Closed alelotti96 closed 2 years ago
Did not tested on TPU. But if you have some troubles and can provide colab notebook with demo, i can try to help.
Actually, I was able to run the model with keras.fit but I still face the error in my custom training loop (which works with another model in TF 2.4.1). Is there a way to import this models in TF 2.4.1?
Current implementation should be fully portable with earlier tf2 versions.
There are may be 2 differences: 1) Namespace paths (e.g. some layers may be experimental in earlier versions, keras move them sometimes) 2) Before tf 2.7 keras and tf.keras may have different implementations. So it may be needed to swap all paths from keras to tf.keras (depends on what you used)
Ok, thank you for the support, I0m going to try right now and let you know. One last question: since I need to process grayscale images, is it possible to reduce the number of channels to 1 even when using pretrained models?

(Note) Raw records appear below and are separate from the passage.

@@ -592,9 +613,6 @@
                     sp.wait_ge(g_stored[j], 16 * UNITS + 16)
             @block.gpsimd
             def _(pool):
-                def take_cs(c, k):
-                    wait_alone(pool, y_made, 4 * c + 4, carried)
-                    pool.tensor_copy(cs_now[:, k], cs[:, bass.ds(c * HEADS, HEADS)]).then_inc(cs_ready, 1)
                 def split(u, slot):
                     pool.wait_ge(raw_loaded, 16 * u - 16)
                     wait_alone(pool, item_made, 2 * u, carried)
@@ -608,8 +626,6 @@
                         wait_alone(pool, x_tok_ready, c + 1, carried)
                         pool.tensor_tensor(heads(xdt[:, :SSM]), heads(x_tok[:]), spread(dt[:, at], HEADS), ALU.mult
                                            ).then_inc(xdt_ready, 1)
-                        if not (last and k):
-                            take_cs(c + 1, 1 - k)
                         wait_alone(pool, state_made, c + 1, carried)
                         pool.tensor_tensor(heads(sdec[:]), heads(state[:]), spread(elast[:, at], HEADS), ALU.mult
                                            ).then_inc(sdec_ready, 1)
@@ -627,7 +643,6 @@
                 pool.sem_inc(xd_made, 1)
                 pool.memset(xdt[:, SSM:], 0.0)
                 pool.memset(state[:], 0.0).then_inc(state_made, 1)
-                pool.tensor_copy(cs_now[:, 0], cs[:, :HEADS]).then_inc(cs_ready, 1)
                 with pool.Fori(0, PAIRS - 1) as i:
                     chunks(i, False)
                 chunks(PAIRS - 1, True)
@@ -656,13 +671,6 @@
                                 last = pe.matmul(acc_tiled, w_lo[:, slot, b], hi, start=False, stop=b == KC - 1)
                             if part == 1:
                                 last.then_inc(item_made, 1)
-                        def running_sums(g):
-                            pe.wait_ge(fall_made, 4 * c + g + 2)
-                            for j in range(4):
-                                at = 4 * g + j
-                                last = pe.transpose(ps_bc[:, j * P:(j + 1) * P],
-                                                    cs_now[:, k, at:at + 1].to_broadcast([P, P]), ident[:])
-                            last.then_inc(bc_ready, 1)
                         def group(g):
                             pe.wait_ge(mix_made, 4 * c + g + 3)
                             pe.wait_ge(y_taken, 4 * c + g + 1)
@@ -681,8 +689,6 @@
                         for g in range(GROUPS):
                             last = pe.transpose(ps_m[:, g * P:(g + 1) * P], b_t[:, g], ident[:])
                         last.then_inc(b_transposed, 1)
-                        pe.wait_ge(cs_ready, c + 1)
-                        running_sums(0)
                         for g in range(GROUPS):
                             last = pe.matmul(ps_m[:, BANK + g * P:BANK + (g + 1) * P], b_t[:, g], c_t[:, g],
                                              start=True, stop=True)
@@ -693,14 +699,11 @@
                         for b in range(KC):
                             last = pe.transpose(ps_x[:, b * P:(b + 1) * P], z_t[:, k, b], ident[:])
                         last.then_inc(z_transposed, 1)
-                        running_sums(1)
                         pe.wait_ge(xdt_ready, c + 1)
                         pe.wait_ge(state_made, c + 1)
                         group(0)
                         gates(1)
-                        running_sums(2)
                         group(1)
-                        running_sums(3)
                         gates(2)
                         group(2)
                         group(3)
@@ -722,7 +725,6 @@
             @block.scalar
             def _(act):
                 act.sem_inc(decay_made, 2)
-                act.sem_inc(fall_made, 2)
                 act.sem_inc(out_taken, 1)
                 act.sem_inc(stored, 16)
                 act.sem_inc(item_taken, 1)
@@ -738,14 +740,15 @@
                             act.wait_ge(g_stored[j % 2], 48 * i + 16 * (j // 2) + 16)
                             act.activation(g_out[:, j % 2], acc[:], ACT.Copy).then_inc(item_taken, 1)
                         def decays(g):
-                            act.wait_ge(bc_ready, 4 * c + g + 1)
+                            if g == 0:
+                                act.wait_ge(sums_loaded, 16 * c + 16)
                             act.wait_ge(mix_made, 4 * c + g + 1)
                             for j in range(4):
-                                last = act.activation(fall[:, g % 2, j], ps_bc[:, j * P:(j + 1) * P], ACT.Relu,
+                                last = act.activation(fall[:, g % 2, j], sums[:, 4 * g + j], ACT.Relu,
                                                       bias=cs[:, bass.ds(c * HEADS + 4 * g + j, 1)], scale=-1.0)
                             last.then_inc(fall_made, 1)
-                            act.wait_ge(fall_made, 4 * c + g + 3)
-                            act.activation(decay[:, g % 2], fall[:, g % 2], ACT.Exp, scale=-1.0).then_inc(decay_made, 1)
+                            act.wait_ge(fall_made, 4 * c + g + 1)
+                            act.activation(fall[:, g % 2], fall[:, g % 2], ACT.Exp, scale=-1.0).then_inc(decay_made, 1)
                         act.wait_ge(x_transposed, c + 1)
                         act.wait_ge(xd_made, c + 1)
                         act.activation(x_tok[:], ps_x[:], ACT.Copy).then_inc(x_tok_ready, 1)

This would reduce significantly memory consumption.
Ok thank you, for the moment I will stick to point 2. I was able to import the model in TF 2.4.1 by modifying import statements and removing tha call to "validate_activations" in model.py (It should not be a problem as I am not loading the head of the network).
In TF 2.4.1 I get a more meaningful error:
_(0) Invalid argument: {{function_node __inference_train_step_190757}} Compilation failure: Input to reshape is a tensor with 756 values, but the requested shape has 288 [[{{node while/body/_1/while/model_1/swin_base_384/layers.0/Repeat/Reshape}}]] TPU compilation failed [[tpu_compile_succeeded_assert/_15792548884583901316/_6]] [[while/LoopCond/_1050/72]]
This happens at the beginning of the second epoch. I was wondering if this could be related to the dataset batching but I used the exact same code for loading images and labels few days ago to train another model, so it seems strange. My images are 384x384x3 and I'm using a batch size of 48. The error does not arise with keras.fit... but I need a custom training loop. Do you have any suggestion with respect to this error?
I forgot to mention that I'm using "SwinTransformerBase384".
Did you use model for classification or as feature extractor for semantic segmentation & etc.?
Could you try to use fixed input shape? E.g.
inputs = layers.Input(shape=(384, 384, 3), dtype='uint8') # fix shape here
outputs = layers.Lambda(preprocess_input)(inputs)
outputs = SwinTransformerTiny224()(outputs)
...
model = models.Model(inputs=inputs, outputs=outputs)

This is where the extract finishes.